_RECORDS TO USE_
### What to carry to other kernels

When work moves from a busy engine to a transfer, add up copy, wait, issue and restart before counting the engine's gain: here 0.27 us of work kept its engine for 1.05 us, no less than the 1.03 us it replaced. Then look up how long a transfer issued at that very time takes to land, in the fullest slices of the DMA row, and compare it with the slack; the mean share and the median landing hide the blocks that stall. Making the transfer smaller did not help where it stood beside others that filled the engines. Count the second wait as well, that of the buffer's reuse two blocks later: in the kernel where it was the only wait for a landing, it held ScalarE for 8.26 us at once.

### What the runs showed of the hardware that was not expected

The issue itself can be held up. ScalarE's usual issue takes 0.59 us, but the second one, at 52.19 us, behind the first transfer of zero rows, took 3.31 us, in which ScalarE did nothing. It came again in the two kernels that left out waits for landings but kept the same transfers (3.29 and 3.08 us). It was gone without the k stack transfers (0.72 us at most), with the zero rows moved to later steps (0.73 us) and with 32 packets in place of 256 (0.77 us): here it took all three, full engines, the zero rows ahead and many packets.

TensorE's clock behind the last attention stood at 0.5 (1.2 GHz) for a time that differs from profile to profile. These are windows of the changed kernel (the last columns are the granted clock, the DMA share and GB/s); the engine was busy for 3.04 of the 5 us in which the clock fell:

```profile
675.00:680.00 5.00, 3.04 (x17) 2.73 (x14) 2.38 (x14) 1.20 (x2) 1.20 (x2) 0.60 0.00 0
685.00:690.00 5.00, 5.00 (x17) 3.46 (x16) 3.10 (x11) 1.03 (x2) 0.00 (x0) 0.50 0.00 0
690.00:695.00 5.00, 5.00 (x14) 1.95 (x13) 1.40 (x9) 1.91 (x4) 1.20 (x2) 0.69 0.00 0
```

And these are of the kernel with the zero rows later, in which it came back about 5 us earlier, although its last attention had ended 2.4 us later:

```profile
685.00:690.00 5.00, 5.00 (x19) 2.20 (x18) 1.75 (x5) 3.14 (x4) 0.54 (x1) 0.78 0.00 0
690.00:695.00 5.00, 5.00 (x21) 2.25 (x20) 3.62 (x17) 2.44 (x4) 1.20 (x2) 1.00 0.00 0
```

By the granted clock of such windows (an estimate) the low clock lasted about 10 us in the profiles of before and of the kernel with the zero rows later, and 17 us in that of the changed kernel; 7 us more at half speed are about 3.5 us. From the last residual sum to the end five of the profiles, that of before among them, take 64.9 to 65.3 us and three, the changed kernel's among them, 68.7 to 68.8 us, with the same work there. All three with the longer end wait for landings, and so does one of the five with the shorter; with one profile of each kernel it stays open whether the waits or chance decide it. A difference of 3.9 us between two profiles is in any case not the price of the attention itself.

_WORK ITEM_
Wherever a line in the entries above holds "What", copy that line.

_WRITTEN REPLY_
### What to carry to other kernels
### What the runs showed of the hardware that was not expected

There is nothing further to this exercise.